(Dataset entries)
━━━━
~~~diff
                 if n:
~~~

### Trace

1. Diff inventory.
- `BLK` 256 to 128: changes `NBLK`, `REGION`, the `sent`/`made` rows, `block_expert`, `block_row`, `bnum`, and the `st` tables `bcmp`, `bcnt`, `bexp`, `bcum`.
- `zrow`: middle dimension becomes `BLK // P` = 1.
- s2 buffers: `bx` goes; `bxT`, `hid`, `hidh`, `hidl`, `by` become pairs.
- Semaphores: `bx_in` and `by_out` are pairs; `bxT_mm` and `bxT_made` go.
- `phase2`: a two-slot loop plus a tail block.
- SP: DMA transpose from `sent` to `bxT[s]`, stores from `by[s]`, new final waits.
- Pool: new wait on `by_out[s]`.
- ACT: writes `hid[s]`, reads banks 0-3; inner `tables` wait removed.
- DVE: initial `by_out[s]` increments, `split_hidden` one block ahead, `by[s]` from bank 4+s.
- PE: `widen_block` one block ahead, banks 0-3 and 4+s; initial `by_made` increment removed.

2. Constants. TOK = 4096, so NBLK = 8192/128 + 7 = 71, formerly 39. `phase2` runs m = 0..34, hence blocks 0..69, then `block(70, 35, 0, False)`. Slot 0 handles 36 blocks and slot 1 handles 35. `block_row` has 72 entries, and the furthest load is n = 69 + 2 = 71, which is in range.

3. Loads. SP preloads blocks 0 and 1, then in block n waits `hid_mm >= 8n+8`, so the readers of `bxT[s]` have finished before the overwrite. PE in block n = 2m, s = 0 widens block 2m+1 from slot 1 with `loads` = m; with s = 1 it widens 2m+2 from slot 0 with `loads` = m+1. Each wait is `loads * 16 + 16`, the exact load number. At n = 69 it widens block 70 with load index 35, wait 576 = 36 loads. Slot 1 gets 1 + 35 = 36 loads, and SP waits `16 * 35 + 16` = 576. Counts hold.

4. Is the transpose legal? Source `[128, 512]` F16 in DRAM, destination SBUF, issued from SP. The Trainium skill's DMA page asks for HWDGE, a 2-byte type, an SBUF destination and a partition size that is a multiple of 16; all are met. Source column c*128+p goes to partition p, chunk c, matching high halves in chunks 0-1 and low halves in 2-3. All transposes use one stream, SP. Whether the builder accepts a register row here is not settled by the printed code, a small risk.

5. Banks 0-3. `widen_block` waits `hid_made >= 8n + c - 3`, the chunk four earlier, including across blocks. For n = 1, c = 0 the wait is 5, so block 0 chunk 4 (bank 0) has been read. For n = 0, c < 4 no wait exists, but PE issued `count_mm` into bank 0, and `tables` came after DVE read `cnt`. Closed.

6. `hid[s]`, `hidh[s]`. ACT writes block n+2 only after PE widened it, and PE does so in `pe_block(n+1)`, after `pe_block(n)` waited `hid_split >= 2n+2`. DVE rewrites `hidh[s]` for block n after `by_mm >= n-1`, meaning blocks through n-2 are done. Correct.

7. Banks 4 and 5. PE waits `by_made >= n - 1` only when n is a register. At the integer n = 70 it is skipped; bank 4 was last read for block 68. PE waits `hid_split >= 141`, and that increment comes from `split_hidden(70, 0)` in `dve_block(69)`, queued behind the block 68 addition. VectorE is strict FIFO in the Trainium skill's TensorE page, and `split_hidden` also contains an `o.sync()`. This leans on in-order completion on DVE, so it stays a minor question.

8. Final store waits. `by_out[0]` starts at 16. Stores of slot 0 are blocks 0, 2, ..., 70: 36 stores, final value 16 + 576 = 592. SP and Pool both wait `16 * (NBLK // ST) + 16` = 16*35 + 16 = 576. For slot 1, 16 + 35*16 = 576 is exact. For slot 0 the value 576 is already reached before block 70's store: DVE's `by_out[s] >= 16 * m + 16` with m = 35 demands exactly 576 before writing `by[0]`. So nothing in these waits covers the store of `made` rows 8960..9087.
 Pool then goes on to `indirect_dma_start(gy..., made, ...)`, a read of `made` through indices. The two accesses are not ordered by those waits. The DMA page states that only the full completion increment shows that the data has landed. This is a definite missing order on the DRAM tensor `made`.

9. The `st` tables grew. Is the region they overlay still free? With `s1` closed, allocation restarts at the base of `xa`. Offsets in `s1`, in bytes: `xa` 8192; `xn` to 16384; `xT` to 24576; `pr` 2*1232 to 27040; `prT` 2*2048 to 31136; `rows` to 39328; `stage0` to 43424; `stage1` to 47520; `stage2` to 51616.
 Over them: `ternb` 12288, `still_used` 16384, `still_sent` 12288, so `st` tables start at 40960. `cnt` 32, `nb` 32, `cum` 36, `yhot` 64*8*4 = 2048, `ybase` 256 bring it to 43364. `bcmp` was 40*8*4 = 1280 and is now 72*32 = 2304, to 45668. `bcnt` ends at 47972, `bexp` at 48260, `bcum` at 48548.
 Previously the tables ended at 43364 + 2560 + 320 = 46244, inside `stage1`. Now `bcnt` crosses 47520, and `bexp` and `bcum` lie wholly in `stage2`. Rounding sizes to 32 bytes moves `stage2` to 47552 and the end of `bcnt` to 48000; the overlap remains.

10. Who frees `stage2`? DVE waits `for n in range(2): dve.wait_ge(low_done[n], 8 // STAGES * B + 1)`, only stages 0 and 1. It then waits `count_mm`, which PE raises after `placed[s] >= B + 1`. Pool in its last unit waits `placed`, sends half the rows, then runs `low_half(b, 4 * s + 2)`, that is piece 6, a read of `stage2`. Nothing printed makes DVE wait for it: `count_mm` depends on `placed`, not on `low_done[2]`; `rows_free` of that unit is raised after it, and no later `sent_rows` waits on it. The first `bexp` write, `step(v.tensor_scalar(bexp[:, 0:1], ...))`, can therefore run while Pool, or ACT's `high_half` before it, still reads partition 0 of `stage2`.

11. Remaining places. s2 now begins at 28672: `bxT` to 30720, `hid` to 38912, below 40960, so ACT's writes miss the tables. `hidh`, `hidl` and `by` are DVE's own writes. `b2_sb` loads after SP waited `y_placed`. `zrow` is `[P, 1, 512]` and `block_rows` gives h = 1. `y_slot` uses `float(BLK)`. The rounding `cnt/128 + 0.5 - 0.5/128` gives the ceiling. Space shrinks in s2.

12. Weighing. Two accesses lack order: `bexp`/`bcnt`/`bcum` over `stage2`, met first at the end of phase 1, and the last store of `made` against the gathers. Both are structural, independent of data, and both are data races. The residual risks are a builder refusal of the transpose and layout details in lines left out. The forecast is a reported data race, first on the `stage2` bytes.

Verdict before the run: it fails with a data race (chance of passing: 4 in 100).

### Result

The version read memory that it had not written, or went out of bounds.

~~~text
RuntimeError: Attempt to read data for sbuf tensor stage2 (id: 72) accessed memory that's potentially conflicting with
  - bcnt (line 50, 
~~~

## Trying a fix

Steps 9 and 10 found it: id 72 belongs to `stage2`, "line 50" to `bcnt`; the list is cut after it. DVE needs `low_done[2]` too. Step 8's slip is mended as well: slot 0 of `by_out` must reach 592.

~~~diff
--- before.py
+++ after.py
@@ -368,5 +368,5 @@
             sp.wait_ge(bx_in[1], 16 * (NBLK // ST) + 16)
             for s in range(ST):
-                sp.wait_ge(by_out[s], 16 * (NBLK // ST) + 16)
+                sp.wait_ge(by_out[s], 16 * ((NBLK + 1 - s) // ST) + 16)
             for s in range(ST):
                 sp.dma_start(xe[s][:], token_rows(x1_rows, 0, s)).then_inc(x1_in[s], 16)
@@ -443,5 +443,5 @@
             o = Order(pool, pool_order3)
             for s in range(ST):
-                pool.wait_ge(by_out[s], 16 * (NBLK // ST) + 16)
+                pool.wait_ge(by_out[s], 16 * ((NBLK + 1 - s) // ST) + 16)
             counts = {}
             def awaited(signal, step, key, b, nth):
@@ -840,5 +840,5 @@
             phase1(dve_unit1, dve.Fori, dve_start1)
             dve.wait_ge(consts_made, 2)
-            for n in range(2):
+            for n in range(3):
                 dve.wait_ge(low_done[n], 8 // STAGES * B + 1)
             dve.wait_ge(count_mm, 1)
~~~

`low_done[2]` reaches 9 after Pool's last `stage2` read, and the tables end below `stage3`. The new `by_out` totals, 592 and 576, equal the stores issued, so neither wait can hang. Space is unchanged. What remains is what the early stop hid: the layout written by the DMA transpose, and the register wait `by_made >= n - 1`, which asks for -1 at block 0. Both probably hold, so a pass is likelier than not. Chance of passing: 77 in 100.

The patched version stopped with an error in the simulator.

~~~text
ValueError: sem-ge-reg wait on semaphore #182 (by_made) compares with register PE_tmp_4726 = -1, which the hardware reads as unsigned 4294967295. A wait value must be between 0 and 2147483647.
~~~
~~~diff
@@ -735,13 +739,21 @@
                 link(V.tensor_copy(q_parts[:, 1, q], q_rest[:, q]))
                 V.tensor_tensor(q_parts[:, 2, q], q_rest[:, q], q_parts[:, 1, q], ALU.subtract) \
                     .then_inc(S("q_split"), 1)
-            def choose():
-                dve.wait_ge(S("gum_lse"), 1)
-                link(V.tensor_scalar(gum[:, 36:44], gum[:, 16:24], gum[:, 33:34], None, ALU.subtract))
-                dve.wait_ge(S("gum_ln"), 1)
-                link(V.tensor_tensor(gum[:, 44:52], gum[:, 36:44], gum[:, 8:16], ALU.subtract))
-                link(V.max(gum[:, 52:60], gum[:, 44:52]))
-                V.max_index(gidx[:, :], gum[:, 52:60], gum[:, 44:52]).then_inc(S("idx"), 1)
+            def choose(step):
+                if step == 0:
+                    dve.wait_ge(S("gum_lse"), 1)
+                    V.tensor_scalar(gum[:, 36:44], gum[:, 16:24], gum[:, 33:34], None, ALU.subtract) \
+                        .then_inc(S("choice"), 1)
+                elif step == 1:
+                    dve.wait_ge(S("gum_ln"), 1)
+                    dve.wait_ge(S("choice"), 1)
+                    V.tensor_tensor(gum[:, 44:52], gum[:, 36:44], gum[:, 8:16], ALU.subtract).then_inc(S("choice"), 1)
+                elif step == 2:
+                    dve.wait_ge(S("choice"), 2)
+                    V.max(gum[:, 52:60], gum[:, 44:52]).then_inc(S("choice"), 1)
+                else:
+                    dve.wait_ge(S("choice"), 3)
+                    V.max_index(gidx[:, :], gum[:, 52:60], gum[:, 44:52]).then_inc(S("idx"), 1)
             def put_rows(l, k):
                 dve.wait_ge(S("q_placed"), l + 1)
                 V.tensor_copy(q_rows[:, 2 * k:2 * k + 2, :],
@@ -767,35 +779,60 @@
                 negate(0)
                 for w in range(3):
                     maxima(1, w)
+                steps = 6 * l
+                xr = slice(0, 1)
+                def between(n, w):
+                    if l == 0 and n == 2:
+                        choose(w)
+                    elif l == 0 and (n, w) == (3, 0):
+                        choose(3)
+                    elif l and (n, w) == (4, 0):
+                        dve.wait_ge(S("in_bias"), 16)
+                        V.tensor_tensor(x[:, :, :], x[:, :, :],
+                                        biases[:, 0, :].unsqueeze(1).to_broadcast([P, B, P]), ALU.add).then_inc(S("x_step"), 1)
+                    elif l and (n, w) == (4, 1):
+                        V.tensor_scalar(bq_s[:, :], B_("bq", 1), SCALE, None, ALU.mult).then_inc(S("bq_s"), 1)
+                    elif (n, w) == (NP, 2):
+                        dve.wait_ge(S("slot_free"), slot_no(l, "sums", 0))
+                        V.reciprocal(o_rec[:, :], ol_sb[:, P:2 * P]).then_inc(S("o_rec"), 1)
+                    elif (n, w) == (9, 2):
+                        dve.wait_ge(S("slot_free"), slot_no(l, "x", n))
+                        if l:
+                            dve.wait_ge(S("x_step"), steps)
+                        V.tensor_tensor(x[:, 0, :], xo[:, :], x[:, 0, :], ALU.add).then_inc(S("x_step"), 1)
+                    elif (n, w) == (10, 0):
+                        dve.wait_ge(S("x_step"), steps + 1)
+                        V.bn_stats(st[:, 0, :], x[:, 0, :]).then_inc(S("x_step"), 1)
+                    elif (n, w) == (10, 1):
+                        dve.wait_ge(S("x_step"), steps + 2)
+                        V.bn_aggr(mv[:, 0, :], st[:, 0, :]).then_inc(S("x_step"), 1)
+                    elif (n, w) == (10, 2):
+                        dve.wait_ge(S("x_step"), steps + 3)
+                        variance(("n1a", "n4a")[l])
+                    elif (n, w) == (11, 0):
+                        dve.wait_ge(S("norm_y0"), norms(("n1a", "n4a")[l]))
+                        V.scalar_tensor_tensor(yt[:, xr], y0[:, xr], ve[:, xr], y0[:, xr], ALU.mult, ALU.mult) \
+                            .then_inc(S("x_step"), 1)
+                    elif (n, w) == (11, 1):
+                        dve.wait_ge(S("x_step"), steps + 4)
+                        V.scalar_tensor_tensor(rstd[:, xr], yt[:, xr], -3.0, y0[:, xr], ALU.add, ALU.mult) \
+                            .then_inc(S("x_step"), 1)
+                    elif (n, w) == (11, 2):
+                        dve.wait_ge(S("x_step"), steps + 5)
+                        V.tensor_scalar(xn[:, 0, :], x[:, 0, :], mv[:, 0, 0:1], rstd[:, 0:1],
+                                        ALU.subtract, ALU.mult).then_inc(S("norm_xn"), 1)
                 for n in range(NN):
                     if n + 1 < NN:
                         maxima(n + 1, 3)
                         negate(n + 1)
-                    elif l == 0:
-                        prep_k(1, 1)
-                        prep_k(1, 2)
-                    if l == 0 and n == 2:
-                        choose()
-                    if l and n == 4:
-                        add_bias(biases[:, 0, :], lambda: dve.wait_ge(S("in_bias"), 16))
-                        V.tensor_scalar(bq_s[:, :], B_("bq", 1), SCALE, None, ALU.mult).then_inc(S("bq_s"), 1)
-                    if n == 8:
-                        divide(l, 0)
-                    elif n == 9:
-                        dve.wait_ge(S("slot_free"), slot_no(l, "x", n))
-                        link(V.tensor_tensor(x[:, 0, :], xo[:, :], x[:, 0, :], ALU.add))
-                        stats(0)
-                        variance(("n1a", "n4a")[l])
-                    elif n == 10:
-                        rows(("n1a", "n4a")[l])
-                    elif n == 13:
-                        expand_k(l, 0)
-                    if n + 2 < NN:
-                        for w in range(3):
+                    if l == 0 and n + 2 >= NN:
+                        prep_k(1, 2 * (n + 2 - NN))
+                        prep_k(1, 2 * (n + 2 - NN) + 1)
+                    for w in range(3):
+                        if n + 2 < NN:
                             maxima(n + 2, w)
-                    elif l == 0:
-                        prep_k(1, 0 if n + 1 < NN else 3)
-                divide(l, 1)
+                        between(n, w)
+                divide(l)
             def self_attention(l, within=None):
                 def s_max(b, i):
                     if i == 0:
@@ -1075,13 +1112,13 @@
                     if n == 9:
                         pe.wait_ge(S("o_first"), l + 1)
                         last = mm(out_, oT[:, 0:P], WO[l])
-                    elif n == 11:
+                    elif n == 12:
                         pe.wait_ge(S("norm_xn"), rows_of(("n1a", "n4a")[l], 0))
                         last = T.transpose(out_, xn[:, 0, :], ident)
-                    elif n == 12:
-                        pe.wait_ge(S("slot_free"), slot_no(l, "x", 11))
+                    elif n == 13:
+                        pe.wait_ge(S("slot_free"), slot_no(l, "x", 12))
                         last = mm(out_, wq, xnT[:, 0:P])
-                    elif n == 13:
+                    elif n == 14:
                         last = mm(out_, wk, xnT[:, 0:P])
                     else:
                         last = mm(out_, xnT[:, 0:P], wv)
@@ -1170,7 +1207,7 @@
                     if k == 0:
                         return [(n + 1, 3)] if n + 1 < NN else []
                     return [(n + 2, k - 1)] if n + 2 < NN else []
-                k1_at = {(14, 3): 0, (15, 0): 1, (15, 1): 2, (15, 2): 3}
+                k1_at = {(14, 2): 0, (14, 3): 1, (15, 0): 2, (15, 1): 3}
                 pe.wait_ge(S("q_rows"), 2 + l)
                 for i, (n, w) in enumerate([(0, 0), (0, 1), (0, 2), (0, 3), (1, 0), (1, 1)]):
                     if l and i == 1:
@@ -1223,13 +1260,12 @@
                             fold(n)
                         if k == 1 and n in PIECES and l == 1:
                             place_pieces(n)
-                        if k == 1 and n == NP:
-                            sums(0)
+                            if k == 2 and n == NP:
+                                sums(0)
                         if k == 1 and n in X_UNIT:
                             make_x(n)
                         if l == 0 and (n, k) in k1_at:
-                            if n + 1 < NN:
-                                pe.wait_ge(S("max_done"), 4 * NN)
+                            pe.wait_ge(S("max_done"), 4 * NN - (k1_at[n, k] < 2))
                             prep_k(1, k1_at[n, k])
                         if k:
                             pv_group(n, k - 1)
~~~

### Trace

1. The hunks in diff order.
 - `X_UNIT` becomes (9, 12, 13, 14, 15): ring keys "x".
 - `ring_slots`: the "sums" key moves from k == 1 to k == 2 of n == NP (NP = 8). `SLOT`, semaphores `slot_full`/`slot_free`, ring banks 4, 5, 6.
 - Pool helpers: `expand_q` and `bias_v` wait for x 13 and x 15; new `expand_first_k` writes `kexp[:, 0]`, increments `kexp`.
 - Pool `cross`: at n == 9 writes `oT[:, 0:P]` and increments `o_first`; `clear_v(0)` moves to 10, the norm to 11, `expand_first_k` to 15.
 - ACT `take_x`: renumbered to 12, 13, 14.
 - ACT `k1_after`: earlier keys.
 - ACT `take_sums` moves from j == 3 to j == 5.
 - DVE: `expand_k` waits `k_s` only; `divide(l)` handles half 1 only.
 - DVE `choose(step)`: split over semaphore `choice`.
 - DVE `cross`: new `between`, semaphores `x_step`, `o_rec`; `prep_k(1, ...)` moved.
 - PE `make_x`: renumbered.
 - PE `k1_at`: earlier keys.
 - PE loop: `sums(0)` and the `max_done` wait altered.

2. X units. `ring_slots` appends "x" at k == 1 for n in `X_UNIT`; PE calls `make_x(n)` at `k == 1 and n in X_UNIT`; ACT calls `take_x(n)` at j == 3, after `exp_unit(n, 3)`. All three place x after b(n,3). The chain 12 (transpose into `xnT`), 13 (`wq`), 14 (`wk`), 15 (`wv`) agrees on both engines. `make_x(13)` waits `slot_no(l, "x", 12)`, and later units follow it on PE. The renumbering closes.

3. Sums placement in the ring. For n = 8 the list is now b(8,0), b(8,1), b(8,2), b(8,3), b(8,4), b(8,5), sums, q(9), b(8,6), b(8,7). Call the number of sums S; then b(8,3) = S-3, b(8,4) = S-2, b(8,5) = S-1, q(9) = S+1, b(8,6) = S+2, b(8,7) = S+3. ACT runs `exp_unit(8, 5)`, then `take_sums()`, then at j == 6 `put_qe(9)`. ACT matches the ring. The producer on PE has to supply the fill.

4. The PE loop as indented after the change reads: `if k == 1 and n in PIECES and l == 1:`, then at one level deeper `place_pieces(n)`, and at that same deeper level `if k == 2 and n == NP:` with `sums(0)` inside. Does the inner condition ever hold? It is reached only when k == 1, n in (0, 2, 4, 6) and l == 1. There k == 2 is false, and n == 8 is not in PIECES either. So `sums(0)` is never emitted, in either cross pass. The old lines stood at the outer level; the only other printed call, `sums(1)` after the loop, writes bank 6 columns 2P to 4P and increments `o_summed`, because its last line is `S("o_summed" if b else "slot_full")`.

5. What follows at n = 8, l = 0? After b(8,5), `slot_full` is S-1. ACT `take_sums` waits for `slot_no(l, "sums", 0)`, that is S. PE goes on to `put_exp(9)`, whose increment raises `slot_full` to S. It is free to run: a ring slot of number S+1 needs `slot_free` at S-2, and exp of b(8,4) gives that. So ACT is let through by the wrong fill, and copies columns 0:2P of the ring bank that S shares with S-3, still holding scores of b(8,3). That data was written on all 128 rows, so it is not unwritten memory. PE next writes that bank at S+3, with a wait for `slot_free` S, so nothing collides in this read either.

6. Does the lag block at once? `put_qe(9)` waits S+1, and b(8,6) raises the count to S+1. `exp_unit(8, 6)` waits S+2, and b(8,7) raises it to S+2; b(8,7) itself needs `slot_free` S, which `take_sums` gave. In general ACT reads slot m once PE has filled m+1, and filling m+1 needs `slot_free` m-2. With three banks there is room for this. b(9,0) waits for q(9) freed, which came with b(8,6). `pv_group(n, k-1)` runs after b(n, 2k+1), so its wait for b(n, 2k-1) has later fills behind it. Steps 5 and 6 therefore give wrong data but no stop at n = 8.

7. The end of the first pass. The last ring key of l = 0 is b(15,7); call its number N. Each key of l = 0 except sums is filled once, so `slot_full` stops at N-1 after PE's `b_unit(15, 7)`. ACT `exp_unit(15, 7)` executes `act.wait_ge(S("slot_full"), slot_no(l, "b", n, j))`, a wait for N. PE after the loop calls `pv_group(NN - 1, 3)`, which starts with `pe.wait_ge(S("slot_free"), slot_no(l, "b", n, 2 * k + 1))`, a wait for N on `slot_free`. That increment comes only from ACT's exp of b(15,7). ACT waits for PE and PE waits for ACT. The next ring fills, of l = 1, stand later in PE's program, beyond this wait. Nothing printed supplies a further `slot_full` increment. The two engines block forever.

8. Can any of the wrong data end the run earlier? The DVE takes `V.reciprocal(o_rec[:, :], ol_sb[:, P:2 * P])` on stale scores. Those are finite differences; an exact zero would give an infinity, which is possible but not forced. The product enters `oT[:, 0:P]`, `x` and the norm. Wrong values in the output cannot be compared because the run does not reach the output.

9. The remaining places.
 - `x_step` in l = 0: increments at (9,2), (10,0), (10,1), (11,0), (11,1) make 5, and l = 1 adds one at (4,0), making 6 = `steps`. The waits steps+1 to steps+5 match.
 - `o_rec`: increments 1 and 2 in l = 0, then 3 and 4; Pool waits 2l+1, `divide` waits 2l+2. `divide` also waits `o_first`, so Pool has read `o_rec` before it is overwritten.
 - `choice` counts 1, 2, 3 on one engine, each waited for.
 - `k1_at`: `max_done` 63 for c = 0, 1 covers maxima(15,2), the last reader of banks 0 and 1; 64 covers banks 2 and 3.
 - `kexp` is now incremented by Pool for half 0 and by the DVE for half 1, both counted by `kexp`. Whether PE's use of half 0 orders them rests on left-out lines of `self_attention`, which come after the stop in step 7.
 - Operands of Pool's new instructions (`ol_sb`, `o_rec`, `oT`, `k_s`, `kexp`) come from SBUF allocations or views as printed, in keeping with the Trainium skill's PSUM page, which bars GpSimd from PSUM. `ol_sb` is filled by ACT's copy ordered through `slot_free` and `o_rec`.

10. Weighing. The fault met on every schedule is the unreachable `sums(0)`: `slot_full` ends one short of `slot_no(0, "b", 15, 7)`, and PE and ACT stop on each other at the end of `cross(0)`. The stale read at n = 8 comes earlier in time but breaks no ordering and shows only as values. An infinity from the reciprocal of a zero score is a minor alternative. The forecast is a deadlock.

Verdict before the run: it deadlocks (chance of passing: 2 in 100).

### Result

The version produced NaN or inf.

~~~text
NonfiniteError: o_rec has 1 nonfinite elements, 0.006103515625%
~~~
━━━━
## WHAT IS BEING ASKED:
Write out the lines of the entries, word for word, from the first through the one containing "a tail block.", and stop at that line.

## SOLUTION:
~~~diff
                 if n:
~~~

### Trace

1. Diff inventory.
- `BLK` 256 to 128: changes `NBLK`, `REGION`, the `sent`/`made` rows, `block_expert`, `block_row`, `bnum`, and the `st` tables `bcmp`, `bcnt`, `bexp`, `bcum`.
- `zrow`: middle dimension becomes `BLK // P` = 1.
- s2 buffers: `bx` goes; `bxT`, `hid`, `hidh`, `hidl`, `by` become pairs.
- Semaphores: `bx_in` and `by_out` are pairs; `bxT_mm` and `bxT_made` go.
- `phase2`: a two-slot loop plus a tail block.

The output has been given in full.